Conjoined twins, also known as Siamese twins due to the famous brothers Chang and Eng Bunker, are a medical mystery. It is still unknown why monozygotic twins enter the world conjoined. Today the diagnostic can be revealed in the twelfth week of pregnancy. Although a medically interrupted pregnancy is advised some parents decide to keep their children. In January 2019 The New England Journal of Medicine (NEJM) reported the successful operation to separate two twins joined at the head. Let’s have a look more closely at the conjoined twins and their operation.
Risky operation was a success
Two little girls Abby and Erin were separated at the age of ten months old in an operation in 2017. The NEJM journal reported the operation in detail this year in 2019.
The twins were born with a total cranial fusion (craniopagus) meaning a complicated operation was necessary to separate the two young girls. Although many conjoined twins are joined in the upper area of the body (40% of cases), the girls condition was very rare amounting to only 2% of cases.
Despite multiple technical and medical advancements in today’s society many complications could arise after an operation like this. Abby and Erin required a multidisciplinary team to carry out the operation in order for them to be separated with success. The operation involved 30 people from surgeons, nurses and specialists and took over 11 hours to complete. Each specialist team was in charge of portion of the operation so that the operation could be carefully completed with the most highly skilled people for each section.
The two young girls needed to wear a contraption that helped to separate them as much as possible from one another. A circular device between their two skulls separated them millimeter by millimeter. Once the right distance has been reached, the operation could then take place.
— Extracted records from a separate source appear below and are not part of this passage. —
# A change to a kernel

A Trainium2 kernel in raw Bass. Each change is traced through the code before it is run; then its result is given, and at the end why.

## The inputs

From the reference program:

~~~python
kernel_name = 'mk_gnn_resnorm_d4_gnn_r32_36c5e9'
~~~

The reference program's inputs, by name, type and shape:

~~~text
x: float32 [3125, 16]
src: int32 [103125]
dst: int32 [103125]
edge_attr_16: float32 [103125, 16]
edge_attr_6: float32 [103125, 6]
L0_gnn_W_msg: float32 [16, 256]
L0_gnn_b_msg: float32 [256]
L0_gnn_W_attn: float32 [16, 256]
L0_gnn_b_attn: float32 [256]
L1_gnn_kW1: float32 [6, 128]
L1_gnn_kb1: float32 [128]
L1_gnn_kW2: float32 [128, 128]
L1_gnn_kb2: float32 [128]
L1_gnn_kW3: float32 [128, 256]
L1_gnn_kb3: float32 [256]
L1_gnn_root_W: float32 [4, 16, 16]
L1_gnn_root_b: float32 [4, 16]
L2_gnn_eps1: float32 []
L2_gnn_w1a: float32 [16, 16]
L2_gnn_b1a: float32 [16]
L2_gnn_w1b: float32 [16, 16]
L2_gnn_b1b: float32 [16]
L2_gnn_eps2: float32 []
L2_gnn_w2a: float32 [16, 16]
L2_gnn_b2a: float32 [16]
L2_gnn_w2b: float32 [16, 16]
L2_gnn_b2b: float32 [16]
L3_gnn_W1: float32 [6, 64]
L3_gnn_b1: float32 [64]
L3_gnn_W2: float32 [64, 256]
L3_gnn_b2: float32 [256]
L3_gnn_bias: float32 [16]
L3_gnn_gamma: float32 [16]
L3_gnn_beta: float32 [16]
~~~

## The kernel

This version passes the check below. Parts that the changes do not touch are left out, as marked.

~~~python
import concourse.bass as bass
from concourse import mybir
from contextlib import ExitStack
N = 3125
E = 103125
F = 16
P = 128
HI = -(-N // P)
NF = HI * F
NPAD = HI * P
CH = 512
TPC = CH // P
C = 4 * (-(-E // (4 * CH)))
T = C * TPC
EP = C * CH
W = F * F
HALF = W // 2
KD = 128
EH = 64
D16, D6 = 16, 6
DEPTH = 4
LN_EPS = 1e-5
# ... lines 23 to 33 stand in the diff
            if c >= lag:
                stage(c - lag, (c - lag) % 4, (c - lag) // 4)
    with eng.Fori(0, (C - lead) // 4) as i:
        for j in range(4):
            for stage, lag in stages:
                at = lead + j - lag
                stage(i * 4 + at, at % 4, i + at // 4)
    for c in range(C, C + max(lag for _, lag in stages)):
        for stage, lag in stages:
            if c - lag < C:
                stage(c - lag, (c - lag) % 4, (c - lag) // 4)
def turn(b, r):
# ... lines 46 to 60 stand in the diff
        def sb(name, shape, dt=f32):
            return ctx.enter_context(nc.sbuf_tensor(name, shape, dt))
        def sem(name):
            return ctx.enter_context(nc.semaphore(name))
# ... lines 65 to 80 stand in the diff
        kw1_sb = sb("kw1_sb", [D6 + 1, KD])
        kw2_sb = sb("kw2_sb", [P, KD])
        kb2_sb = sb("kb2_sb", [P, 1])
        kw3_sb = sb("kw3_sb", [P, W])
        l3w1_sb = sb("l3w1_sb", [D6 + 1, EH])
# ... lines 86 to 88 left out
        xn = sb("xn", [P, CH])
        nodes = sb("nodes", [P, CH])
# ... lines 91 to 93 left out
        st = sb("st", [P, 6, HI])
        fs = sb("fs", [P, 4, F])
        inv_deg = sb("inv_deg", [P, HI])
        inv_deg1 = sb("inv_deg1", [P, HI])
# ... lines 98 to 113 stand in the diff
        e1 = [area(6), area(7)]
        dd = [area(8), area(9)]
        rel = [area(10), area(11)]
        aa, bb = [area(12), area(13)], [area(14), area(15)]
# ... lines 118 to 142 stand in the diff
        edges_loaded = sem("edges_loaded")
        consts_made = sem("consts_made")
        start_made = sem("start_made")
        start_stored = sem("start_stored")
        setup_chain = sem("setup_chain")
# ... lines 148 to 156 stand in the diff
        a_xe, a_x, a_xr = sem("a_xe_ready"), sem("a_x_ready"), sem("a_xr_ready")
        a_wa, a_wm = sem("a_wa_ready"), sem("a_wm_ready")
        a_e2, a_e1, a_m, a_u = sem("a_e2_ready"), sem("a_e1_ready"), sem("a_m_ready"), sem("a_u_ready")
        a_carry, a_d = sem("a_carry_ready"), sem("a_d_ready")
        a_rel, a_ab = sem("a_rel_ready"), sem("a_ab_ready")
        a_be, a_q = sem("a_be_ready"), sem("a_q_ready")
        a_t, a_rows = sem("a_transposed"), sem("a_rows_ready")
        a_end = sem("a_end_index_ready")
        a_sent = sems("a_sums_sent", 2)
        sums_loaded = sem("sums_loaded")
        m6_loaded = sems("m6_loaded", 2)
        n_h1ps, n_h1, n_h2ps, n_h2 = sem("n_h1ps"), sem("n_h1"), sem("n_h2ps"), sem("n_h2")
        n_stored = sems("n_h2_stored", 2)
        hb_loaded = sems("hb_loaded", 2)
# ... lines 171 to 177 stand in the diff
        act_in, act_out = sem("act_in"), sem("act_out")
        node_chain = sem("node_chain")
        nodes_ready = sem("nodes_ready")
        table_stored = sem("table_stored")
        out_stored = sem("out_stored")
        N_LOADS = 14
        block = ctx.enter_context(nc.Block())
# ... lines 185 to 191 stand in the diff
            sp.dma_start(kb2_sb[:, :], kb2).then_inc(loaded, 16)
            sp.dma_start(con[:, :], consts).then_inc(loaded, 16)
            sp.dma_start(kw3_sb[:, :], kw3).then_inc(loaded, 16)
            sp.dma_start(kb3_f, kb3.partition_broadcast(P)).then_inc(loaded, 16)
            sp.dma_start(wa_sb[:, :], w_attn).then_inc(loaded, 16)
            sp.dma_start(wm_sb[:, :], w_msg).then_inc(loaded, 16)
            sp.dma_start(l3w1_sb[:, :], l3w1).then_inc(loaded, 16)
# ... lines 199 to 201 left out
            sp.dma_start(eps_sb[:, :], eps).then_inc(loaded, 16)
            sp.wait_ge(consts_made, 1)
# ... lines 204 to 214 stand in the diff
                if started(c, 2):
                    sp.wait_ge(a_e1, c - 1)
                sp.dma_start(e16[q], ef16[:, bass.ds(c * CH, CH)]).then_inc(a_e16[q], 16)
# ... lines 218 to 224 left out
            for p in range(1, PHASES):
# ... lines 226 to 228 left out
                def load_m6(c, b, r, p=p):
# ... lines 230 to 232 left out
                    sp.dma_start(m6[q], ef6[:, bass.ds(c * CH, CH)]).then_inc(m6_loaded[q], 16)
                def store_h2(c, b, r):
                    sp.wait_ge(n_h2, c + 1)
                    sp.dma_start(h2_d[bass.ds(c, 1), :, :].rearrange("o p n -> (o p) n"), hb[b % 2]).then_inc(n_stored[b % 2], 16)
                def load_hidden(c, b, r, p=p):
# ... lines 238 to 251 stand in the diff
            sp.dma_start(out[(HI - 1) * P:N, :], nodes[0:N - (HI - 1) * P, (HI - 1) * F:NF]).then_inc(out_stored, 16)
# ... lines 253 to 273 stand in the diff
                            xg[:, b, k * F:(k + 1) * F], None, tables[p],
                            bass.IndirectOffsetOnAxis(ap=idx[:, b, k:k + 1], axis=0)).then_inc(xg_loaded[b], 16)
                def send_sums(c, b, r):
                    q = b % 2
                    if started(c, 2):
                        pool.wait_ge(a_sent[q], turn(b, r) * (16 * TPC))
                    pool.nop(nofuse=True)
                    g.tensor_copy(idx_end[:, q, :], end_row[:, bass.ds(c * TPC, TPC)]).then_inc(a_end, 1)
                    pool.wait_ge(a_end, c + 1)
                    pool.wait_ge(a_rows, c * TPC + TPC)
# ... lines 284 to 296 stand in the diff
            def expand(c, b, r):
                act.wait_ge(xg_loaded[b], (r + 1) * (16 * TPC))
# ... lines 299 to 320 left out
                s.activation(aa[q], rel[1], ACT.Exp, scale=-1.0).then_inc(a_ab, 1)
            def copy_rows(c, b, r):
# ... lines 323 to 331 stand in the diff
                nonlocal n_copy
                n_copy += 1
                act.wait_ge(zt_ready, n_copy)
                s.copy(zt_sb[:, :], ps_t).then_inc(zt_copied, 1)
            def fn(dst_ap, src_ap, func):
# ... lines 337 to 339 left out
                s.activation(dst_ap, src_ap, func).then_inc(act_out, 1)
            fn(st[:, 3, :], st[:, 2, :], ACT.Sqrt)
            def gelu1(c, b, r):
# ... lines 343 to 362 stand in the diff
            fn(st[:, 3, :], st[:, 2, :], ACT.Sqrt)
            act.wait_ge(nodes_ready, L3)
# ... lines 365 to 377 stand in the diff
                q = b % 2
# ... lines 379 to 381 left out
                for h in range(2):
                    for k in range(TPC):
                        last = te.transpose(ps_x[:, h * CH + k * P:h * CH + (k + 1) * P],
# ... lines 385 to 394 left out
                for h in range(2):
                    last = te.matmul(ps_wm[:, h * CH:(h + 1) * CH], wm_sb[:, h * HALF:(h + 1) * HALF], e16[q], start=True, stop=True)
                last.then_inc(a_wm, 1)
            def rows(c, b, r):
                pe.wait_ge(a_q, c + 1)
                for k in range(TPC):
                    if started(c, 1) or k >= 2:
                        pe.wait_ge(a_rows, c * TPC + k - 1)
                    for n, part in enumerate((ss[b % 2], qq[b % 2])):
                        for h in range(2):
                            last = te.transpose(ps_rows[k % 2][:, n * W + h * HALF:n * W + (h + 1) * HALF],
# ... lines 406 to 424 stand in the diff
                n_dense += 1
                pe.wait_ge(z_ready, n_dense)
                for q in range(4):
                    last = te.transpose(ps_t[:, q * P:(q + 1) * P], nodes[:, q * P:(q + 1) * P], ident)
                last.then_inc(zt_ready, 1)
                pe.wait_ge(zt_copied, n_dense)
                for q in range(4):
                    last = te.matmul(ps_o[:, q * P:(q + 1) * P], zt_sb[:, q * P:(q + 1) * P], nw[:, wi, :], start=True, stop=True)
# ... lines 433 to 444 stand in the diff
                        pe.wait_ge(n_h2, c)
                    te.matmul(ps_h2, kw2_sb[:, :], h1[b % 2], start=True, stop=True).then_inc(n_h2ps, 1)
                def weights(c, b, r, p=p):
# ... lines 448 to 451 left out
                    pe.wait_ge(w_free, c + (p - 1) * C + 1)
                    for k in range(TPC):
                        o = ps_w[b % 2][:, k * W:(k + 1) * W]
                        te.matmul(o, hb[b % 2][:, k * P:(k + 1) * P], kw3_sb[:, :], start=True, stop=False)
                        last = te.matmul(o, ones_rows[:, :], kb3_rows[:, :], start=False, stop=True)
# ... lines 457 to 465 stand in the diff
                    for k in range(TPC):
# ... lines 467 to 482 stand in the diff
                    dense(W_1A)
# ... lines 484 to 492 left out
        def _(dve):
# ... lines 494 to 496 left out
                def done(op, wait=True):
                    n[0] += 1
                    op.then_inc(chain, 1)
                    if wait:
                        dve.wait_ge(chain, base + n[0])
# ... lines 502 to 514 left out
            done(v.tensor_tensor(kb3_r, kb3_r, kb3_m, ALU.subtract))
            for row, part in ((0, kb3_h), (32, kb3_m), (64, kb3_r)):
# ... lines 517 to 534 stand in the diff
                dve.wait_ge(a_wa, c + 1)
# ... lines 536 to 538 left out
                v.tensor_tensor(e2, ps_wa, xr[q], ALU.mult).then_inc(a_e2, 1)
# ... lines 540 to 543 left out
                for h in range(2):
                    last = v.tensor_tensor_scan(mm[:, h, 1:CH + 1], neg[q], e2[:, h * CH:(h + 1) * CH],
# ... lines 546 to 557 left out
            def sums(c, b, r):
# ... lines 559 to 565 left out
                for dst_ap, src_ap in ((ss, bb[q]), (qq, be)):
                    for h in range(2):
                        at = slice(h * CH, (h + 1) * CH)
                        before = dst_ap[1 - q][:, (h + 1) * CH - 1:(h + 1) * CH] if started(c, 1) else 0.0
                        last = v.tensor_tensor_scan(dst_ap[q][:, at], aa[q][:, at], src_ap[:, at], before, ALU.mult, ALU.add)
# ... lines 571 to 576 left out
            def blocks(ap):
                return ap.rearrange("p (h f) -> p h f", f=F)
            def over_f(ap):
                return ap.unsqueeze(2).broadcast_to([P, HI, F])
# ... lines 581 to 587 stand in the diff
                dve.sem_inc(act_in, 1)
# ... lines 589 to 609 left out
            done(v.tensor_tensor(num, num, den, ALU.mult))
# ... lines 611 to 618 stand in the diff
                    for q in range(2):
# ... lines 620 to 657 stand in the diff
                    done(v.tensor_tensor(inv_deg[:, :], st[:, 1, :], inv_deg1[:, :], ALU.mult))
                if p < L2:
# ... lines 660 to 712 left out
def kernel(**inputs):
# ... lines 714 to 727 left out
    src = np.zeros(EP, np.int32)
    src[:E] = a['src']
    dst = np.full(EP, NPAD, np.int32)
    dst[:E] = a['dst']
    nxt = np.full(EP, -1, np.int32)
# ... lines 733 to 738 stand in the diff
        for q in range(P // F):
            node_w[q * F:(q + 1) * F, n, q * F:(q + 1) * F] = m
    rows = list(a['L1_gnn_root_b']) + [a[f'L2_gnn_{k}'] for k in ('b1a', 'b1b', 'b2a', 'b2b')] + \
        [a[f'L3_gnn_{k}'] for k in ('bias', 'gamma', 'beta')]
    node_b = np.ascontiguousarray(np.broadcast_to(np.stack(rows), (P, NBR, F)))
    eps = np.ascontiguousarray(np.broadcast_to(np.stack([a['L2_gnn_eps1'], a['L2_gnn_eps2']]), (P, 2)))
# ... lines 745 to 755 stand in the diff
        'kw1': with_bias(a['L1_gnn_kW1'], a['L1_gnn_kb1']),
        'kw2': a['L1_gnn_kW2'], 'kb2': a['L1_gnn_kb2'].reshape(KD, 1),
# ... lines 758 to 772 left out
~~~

The doctors made a computer generated model of the girls head so that they wouldn’t make any mistakes. This digital tool allowed them to digitalise each bone, vein and blood vessel. This was the one of the biggest problems of the operation. As the two girls were perfectly conjoined one of the biggest veins of their brain which was stocked with blood and oxygen was also connected. That being said, surgeons managed to separate the two girls successfully. Despite postoperative complications, both girls, now two and half years old, are doing very well today and have a relatively normal development.
What are conjoined twins?
How is it diagnosed
Currently there are no exact explanations for why some twins are born joined to one another. Conjoined twins are born without us really understanding why. There is no genetic link or environmental factor so it is hard for experts to pin point one factor. Nevertheless it is possible to find out if you are carrying conjoined twins from the twelfth week of pregnancy.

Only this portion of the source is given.